The above survival curves show that an average person in Forsyth (blue line) and one in Minneapolis (green line) have a similar higher risk of developing diabetes, whereas an average person in Washington (yellow line) and one in Jackson (red line) have a lower risk of developing diabetes.
ASSESSING OVERALL MODEL FIT WITH GOODNESS-OF-FIT PLOTS
We can use the estat gofplot command to produce the event-specific goodness-of-fit plots and visually assess the overall model fit. estat gofplot calculates an empirical estimate of the cumulative hazard function based on the Cox–Snell-like residuals for each event and plots the resulting cumulative hazard rate against the residuals themselves. If the model fits the data, those plots are expected to remain close to the reference line.
. estat gofplot
By default, estat gofplot displays all event-specific goodness-of-fit plots as subgraphs within a single graph. The plot on the left indicates that the marginal Cox proportional hazards model fits the data well for diabetes. The plot on the right suggests that the marginal Cox model fits the data mostly well for hypertension, except for the tail, which deviates from the reference line because of an outlier.
FITTING A MODEL TO MULTIPLE-RECORD-PER-EVENT INTERVAL-CENSORED DATA
Interval-censored data can also be recorded in multiple-record-per-event format. In this format, each event for a subject may contain multiple records with multiple examination times and potential TVCs at each examination time.
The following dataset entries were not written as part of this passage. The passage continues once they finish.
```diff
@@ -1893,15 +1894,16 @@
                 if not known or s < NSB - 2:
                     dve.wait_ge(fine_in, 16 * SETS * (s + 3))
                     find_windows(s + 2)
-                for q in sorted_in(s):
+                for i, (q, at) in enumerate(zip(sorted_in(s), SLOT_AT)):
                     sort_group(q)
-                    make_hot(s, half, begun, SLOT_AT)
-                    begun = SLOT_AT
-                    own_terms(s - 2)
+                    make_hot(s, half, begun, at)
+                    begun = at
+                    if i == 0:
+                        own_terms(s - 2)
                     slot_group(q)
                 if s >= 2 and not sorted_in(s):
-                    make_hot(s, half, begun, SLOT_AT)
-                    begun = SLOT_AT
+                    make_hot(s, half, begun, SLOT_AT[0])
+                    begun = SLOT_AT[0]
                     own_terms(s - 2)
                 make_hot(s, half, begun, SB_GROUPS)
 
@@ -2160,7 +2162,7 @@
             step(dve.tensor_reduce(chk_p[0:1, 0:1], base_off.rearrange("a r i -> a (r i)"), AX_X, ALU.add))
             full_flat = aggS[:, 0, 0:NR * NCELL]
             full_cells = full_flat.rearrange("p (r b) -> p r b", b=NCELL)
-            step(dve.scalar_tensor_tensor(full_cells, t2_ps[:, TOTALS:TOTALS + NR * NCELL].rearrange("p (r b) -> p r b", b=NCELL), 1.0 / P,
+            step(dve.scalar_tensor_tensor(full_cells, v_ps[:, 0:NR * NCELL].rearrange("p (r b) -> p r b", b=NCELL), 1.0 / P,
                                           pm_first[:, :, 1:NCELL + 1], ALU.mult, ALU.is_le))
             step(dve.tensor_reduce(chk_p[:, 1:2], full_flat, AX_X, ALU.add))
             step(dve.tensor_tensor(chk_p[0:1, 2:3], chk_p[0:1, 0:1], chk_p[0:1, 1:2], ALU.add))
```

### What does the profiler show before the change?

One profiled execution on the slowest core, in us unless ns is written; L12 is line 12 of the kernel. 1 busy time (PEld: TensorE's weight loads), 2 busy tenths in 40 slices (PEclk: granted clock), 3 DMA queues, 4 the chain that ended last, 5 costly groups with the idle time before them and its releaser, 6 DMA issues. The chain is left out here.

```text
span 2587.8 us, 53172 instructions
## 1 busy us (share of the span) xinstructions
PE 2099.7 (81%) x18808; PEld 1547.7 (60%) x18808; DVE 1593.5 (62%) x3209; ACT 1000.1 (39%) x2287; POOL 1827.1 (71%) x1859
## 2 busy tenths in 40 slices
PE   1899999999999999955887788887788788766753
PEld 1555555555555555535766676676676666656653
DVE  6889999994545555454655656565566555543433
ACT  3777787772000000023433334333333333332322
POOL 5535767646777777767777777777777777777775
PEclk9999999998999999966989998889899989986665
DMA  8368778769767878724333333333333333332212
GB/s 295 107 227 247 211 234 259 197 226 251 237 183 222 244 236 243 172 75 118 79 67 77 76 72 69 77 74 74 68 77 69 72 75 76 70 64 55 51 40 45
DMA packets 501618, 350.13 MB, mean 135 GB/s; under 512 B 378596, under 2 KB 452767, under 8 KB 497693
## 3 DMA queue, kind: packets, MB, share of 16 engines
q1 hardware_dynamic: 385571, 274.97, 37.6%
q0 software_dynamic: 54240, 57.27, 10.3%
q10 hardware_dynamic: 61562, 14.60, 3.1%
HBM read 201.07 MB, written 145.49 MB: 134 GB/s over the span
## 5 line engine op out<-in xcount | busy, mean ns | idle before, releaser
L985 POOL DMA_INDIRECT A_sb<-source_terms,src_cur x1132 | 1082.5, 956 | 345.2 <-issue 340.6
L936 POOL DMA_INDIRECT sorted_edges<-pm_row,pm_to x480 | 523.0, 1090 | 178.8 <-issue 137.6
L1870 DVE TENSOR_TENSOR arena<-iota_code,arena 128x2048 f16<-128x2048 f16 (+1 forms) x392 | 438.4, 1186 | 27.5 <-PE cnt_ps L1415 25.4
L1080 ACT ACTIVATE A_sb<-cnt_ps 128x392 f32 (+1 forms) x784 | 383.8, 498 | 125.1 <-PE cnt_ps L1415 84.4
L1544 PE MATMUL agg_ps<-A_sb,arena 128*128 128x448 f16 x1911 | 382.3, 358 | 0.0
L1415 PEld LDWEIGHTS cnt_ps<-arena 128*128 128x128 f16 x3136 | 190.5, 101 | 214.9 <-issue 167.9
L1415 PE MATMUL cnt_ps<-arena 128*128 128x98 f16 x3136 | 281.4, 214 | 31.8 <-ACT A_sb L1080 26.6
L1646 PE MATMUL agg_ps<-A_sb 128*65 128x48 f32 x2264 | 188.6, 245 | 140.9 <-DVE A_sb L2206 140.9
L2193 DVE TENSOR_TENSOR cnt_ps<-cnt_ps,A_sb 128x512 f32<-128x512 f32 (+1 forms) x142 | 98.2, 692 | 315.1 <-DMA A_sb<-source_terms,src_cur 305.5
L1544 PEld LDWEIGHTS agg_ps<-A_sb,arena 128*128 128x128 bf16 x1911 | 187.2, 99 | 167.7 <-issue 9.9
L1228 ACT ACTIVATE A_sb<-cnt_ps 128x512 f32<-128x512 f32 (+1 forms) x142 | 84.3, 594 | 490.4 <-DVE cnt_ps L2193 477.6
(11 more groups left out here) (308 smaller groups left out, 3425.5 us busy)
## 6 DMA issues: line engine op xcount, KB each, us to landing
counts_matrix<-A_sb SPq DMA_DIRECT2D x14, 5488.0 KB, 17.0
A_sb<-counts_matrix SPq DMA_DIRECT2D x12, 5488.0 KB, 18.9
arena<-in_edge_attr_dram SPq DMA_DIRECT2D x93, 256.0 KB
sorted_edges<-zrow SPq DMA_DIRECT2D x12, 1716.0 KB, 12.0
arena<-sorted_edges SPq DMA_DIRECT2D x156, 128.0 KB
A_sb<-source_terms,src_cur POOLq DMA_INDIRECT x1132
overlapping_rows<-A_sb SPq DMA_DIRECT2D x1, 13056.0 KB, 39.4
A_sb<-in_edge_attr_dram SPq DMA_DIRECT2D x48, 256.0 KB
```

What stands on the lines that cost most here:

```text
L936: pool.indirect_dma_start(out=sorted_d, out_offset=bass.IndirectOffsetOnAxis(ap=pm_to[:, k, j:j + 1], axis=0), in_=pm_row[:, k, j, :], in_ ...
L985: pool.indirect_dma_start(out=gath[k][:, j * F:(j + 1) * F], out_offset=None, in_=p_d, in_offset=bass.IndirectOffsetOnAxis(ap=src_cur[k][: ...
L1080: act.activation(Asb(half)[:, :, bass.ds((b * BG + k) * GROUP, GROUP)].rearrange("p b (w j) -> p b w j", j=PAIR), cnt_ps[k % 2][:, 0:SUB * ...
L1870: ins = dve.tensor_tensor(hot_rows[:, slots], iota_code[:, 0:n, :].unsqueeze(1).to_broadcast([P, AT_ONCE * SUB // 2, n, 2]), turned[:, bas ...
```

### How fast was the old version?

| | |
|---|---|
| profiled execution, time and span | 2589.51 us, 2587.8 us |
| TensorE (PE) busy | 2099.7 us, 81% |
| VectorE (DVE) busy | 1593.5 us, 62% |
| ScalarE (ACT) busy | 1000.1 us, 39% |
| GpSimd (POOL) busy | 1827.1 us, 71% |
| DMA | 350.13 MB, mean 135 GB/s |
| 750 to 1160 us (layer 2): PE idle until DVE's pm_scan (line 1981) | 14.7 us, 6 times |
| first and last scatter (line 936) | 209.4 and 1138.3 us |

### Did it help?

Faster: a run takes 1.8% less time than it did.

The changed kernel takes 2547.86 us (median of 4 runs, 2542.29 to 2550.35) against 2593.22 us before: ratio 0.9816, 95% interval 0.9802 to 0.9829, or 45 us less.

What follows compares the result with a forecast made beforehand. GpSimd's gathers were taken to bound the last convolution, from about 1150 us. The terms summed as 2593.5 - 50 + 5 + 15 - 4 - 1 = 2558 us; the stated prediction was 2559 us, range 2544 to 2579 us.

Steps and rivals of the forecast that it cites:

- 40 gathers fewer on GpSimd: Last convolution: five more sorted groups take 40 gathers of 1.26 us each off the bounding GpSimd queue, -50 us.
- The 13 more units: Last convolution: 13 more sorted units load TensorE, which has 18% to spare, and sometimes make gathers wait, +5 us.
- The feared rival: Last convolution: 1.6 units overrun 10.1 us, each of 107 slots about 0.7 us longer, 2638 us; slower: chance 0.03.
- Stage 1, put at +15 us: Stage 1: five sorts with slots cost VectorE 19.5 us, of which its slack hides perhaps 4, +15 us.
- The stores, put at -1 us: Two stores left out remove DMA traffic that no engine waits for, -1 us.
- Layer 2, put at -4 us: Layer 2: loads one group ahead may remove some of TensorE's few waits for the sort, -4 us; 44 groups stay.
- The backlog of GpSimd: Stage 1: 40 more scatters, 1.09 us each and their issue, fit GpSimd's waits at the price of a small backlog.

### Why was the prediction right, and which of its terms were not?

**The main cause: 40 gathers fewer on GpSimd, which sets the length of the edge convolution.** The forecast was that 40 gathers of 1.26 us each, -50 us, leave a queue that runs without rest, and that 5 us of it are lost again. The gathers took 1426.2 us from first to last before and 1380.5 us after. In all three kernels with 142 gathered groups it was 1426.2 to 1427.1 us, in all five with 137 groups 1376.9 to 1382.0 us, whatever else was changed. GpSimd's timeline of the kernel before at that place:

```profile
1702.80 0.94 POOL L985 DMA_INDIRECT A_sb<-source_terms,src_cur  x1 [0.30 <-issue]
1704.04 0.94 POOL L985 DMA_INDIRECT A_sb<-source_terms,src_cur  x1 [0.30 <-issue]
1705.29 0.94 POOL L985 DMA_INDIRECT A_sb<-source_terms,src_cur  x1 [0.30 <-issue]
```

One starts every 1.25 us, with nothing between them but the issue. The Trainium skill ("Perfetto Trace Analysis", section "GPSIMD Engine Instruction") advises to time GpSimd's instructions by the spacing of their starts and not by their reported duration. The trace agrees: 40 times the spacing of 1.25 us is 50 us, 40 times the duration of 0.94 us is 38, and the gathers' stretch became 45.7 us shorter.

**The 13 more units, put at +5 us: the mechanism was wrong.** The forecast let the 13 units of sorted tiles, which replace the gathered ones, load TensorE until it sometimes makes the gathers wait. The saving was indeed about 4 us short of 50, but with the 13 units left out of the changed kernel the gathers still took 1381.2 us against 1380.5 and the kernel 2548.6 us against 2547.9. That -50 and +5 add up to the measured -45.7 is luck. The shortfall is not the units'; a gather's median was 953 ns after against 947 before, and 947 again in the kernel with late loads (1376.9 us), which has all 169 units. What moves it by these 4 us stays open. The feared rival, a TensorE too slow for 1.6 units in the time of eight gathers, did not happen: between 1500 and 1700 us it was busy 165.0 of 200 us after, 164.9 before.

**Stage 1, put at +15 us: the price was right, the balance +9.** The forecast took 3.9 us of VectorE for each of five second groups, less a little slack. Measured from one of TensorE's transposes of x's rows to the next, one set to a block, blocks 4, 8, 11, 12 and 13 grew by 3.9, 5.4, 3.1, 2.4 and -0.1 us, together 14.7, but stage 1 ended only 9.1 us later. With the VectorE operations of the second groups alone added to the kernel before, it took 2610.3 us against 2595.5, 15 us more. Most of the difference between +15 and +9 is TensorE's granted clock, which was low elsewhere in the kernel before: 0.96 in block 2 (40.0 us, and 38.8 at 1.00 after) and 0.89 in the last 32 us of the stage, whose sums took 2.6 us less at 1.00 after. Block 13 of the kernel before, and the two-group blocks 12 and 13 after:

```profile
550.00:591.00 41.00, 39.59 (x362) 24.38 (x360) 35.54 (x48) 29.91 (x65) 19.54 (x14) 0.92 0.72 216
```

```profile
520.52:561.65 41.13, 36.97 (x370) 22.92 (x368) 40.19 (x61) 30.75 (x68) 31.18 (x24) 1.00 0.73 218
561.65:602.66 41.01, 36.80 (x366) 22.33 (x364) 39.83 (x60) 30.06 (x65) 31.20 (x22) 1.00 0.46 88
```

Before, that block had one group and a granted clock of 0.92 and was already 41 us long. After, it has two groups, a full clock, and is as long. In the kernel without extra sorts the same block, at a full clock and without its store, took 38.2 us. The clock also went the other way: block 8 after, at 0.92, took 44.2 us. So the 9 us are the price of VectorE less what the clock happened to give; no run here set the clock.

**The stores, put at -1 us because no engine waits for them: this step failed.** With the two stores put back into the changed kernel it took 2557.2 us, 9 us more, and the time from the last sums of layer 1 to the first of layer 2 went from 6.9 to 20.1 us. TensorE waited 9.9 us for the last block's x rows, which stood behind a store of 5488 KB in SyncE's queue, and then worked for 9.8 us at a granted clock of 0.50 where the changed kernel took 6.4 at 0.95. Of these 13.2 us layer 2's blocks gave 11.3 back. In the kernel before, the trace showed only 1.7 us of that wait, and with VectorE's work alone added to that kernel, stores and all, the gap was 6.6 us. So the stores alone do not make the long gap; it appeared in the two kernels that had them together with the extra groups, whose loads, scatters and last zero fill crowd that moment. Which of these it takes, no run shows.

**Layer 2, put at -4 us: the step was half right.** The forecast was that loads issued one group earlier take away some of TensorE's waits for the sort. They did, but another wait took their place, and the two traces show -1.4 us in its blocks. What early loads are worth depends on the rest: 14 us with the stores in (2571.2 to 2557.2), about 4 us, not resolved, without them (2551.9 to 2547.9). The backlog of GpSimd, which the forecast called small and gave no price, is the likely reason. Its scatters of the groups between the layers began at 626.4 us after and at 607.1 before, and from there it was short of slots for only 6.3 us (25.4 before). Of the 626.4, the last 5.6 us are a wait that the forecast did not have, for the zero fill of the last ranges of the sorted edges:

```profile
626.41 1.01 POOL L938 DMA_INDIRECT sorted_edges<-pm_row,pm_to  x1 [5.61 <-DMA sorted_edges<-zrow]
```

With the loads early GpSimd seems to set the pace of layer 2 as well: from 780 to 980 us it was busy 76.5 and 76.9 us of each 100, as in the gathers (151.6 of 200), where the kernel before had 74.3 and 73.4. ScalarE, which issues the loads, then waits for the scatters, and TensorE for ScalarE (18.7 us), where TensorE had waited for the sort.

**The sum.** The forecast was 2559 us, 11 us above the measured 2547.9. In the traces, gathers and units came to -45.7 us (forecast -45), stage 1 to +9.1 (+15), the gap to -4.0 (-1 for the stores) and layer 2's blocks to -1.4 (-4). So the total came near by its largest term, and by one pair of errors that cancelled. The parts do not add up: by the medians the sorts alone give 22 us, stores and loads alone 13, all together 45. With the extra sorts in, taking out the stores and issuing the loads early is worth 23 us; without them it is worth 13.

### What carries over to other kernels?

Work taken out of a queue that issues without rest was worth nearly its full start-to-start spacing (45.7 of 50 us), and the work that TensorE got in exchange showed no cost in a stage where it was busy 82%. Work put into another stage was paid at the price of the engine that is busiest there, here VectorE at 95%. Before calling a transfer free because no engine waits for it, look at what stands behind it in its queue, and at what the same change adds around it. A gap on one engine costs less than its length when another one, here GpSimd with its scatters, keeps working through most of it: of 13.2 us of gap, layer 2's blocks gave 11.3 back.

Here we use an extended version of the previous dataset. It contains all the baseline covariates as well as four time-varying covariates: bmi, glucose, sysbp, and diabp. It also records the examination time (time) and whether the event occurred since the last examination (status). Here is a subset of this dataset for subjects 91 and 92:
. webuse aric2 (Simulated ARIC data with time-varying variables) . format bmi glucose %6.2f . list id event time status bmi-diabp if id==91 | id==92, sepby(id) noobs
We use stmgintcox to fit a marginal Cox proportional hazards model in which the times to onset of events (diabetes and hypertension) depend on baseline covariates age, male, community, and race and TVCs bmi, glucose, sysbp, and diabp. In a multiple-record-per-event format, we must specify the id(), event(), time(), and status() options. We also include the detail option to get detailed censoring information for each event.
. stmgintcox age i.male i.community i.race bmi glucose sysbp diabp, id(id) event(event) time(time) status(status) detail nolog note: time-varying covariates detected in the data; using method nearleft to impute their values between examination times. note: using adaptive step size to compute derivatives. Marginal interval-censored Cox regression Number of events = 2 Baseline hazard: Reduced intervals Number of subjects = 200 Number of obs = 830 ID variable: id Uncensored = 0 Event variable: event Left-censored = 47 Examination time: time Right-censored = 240 Status indicator: status Interval-cens. = 113 Wald chi2(20) = 13197.36 Log pseudolikelihood = -264.77802 Prob > chi2 = 0.0000
Time varying: bmi glucose sysbp diabp Note: Standard error estimates may be more variable for small datasets and datasets with low proportions of interval-censored observations.
After accounting for time-varying risk factors, we see that elevated glucose levels, a higher body mass index, and elevated systolic blood pressure are associated with an increased risk of diabetes onset. Race White is associated with a lower risk of developing diabetes. Also, elevated systolic and diastolic blood pressure levels are associated with a higher risk of developing hypertension.